Print out the entries below with no edits.

====

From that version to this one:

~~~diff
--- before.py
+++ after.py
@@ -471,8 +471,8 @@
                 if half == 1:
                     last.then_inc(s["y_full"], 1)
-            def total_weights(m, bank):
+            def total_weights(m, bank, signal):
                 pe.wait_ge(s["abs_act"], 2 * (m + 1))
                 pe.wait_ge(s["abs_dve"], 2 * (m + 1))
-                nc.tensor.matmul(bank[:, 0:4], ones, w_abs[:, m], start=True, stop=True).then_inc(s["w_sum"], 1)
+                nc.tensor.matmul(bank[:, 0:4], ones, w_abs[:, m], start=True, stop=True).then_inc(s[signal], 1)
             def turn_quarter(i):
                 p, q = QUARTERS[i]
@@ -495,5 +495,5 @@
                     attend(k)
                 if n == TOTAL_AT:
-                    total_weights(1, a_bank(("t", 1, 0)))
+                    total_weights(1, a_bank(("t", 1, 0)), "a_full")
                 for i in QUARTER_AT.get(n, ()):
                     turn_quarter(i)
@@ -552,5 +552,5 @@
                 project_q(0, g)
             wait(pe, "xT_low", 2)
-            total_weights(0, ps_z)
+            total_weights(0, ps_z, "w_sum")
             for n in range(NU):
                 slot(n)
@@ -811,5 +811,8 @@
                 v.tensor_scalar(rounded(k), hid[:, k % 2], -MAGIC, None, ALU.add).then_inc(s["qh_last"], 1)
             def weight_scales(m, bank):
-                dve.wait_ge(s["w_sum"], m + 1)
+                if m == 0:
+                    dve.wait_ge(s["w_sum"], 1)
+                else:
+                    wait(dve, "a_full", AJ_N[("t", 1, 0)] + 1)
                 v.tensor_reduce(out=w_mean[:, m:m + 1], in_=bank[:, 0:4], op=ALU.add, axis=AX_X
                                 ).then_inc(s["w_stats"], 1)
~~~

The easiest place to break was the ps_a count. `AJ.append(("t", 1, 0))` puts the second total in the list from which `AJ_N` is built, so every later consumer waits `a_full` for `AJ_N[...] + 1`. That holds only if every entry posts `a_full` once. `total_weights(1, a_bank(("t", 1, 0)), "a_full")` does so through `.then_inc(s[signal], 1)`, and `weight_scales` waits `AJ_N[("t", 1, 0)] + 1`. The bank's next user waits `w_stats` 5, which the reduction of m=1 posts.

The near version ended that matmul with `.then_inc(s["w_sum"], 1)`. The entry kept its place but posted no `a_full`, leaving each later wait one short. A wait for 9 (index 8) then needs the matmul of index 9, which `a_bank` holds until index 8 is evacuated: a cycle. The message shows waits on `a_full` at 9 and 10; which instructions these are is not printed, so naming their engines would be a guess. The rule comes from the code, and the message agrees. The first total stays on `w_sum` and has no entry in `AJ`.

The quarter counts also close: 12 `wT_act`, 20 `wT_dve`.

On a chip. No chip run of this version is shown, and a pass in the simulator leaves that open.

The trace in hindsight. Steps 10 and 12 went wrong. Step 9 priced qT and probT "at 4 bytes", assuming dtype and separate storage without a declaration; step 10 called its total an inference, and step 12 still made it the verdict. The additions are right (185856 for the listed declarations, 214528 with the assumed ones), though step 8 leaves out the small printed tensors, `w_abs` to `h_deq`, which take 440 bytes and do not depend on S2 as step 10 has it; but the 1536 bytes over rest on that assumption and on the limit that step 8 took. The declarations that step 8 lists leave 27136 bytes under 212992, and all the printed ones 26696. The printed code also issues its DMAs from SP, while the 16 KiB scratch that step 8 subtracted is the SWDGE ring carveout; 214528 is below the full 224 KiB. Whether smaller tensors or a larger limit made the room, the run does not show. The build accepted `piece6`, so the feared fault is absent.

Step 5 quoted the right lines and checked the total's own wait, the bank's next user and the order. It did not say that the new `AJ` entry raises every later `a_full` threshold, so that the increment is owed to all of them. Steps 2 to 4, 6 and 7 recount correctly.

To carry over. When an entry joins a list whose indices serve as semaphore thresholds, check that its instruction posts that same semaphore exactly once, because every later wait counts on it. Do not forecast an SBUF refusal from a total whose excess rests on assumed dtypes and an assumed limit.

====

Solution to this problem:
From that version to this one:

~~~diff
--- before.py
+++ after.py
@@ -471,8 +471,8 @@
                 if half == 1:
                     last.then_inc(s["y_full"], 1)
-            def total_weights(m, bank):
+            def total_weights(m, bank, signal):
                 pe.wait_ge(s["abs_act"], 2 * (m + 1))
                 pe.wait_ge(s["abs_dve"], 2 * (m + 1))
-                nc.tensor.matmul(bank[:, 0:4], ones, w_abs[:, m], start=True, stop=True).then_inc(s["w_sum"], 1)
+                nc.tensor.matmul(bank[:, 0:4], ones, w_abs[:, m], start=True, stop=True).then_inc(s[signal], 1)
             def turn_quarter(i):
                 p, q = QUARTERS[i]
@@ -495,5 +495,5 @@
                     attend(k)
                 if n == TOTAL_AT:
-                    total_weights(1, a_bank(("t", 1, 0)))
+                    total_weights(1, a_bank(("t", 1, 0)), "a_full")
                 for i in QUARTER_AT.get(n, ()):
                     turn_quarter(i)
@@ -552,5 +552,5 @@
                 project_q(0, g)
             wait(pe, "xT_low", 2)
-            total_weights(0, ps_z)
+            total_weights(0, ps_z, "w_sum")
             for n in range(NU):
                 slot(n)
@@ -811,5 +811,8 @@
                 v.tensor_scalar(rounded(k), hid[:, k % 2], -MAGIC, None, ALU.add).then_inc(s["qh_last"], 1)
             def weight_scales(m, bank):
-                dve.wait_ge(s["w_sum"], m + 1)
+                if m == 0:
+                    dve.wait_ge(s["w_sum"], 1)
+                else:
+                    wait(dve, "a_full", AJ_N[("t", 1, 0)] + 1)
                 v.tensor_reduce(out=w_mean[:, m:m + 1], in_=bank[:, 0:4], op=ALU.add, axis=AX_X
                                 ).then_inc(s["w_stats"], 1)
~~~

The easiest place to break was the ps_a count. `AJ.append(("t", 1, 0))` puts the second total in the list from which `AJ_N` is built, so every later consumer waits `a_full` for `AJ_N[...] + 1`. That holds only if every entry posts `a_full` once. `total_weights(1, a_bank(("t", 1, 0)), "a_full")` does so through `.then_inc(s[signal], 1)`, and `weight_scales` waits `AJ_N[("t", 1, 0)] + 1`. The bank's next user waits `w_stats` 5, which the reduction of m=1 posts.

The near version ended that matmul with `.then_inc(s["w_sum"], 1)`. The entry kept its place but posted no `a_full`, leaving each later wait one short. A wait for 9 (index 8) then needs the matmul of index 9, which `a_bank` holds until index 8 is evacuated: a cycle. The message shows waits on `a_full` at 9 and 10; which instructions these are is not printed, so naming their engines would be a guess. The rule comes from the code, and the message agrees. The first total stays on `w_sum` and has no entry in `AJ`.

The quarter counts also close: 12 `wT_act`, 20 `wT_dve`.

On a chip. No chip run of this version is shown, and a pass in the simulator leaves that open.

The trace in hindsight. Steps 10 and 12 went wrong. Step 9 priced qT and probT "at 4 bytes", assuming dtype and separate storage without a declaration; step 10 called its total an inference, and step 12 still made it the verdict. The additions are right (185856 for the listed declarations, 214528 with the assumed ones), though step 8 leaves out the small printed tensors, `w_abs` to `h_deq`, which take 440 bytes and do not depend on S2 as step 10 has it; but the 1536 bytes over rest on that assumption and on the limit that step 8 took. The declarations that step 8 lists leave 27136 bytes under 212992, and all the printed ones 26696. The printed code also issues its DMAs from SP, while the 16 KiB scratch that step 8 subtracted is the SWDGE ring carveout; 214528 is below the full 224 KiB. Whether smaller tensors or a larger limit made the room, the run does not show. The build accepted `piece6`, so the feared fault is absent.

Step 5 quoted the right lines and checked the total's own wait, the bank's next user and the order. It did not say that the new `AJ` entry raises every later `a_full` threshold, so that the increment is owed to all of them. Steps 2 to 4, 6 and 7 recount correctly.

To carry over. When an entry joins a list whose indices serve as semaphore thresholds, check that its instruction posts that same semaphore exactly once, because every later wait counts on it. Do not forecast an SBUF refusal from a total whose excess rests on assumed dtypes and an assumed limit.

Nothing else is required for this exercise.